▶ [YOUR GOAL] Only the lines below between the ones containing "### Why the prediction was wrong" and "place of 324.", inclusive, are to be reproduced, each exactly as it stands.
--- START ---
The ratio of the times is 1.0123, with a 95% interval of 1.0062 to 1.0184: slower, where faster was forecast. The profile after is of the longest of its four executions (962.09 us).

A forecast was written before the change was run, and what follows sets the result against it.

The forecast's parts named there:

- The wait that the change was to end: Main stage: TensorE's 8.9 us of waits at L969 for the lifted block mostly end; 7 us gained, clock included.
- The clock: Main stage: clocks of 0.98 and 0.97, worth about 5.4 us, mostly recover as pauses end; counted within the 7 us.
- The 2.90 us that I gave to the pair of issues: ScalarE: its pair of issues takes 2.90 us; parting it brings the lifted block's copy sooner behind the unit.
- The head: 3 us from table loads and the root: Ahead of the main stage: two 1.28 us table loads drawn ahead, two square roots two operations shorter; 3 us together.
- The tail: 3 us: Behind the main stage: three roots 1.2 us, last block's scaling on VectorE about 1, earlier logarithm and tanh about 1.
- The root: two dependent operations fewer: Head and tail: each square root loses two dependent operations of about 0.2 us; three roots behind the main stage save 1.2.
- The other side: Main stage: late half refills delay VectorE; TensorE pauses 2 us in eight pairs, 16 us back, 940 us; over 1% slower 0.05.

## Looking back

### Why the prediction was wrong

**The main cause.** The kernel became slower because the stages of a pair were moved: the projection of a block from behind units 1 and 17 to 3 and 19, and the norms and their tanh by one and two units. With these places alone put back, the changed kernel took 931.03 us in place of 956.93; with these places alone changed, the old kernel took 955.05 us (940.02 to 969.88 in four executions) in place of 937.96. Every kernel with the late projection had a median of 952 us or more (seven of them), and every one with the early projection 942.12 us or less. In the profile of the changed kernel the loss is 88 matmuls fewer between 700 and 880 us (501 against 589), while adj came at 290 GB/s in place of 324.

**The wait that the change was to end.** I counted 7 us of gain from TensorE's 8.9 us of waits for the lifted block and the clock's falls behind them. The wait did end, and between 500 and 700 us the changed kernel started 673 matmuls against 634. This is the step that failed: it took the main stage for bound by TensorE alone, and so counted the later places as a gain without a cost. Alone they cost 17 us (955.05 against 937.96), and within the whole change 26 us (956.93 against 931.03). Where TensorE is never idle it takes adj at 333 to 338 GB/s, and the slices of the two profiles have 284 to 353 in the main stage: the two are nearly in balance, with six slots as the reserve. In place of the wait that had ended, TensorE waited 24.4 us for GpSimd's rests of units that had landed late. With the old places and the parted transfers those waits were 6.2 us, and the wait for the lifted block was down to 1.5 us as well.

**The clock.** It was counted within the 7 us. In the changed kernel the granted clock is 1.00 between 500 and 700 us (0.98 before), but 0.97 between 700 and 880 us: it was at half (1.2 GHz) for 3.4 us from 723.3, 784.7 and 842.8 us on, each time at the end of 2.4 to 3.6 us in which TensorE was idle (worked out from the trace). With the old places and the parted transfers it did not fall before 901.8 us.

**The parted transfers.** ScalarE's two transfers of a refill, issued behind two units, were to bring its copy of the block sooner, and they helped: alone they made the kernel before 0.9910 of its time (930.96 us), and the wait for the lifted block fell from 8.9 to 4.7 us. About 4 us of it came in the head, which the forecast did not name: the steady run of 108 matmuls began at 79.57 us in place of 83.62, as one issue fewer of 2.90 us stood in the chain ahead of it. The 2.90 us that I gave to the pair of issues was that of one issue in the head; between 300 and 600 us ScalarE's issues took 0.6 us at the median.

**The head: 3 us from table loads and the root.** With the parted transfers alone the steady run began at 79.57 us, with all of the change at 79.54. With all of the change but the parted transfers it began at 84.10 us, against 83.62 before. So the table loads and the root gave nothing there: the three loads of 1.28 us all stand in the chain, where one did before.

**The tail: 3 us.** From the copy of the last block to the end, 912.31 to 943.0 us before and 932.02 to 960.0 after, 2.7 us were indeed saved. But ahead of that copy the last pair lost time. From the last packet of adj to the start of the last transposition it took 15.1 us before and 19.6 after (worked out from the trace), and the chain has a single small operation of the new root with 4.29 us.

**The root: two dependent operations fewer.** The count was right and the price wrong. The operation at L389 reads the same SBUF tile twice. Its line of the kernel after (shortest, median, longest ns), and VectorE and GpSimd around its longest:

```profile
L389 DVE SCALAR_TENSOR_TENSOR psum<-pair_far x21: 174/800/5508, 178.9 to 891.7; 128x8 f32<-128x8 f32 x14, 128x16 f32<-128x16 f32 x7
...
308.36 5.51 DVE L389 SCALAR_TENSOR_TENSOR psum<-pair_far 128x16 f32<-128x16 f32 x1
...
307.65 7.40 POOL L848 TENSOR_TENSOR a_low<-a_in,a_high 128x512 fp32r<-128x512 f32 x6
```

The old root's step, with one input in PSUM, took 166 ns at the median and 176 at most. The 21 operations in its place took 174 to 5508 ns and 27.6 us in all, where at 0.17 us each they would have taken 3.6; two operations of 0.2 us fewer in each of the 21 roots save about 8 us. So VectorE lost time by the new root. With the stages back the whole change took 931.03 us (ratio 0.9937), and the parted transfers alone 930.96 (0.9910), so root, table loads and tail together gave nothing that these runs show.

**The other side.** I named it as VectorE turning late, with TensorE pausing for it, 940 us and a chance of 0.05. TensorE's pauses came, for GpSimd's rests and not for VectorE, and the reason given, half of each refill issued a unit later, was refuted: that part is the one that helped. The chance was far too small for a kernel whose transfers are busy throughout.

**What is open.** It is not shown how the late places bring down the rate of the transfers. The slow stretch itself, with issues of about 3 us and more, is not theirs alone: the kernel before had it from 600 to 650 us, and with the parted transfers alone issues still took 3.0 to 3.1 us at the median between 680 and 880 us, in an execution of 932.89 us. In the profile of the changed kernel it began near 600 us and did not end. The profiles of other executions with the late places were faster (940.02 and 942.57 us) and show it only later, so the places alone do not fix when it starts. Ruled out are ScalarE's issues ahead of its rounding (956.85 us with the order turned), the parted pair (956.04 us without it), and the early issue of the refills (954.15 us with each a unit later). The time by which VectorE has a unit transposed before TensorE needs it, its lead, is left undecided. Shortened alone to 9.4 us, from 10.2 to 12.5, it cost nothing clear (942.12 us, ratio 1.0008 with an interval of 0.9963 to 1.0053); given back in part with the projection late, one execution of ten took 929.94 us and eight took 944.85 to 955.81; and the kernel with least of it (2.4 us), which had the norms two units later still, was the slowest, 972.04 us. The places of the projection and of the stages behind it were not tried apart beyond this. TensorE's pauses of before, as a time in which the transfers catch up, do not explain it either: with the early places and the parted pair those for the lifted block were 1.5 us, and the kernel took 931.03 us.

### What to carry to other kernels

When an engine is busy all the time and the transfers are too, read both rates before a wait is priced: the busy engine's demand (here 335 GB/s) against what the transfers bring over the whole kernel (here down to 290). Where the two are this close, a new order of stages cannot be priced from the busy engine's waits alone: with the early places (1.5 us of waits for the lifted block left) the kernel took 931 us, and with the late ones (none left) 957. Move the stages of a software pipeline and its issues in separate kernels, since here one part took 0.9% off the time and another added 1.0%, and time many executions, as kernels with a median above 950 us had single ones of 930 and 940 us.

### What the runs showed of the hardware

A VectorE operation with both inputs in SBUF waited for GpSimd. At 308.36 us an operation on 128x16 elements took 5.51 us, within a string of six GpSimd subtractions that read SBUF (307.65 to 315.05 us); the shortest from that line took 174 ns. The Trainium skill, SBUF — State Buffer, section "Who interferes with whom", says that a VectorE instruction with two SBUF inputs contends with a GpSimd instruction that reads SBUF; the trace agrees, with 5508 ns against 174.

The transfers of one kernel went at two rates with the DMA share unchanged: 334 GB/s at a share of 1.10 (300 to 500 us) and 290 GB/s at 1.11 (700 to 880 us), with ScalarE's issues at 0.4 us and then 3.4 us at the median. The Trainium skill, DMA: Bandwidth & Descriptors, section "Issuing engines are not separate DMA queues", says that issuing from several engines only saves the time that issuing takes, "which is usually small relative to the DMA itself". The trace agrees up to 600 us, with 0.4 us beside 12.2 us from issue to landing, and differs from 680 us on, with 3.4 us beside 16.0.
--- END ---
▶ [SOLVED EXERCISE]
### Why the prediction was wrong

**The main cause.** The kernel became slower because the stages of a pair were moved: the projection of a block from behind units 1 and 17 to 3 and 19, and the norms and their tanh by one and two units. With these places alone put back, the changed kernel took 931.03 us in place of 956.93; with these places alone changed, the old kernel took 955.05 us (940.02 to 969.88 in four executions) in place of 937.96. Every kernel with the late projection had a median of 952 us or more (seven of them), and every one with the early projection 942.12 us or less. In the profile of the changed kernel the loss is 88 matmuls fewer between 700 and 880 us (501 against 589), while adj came at 290 GB/s in place of 324.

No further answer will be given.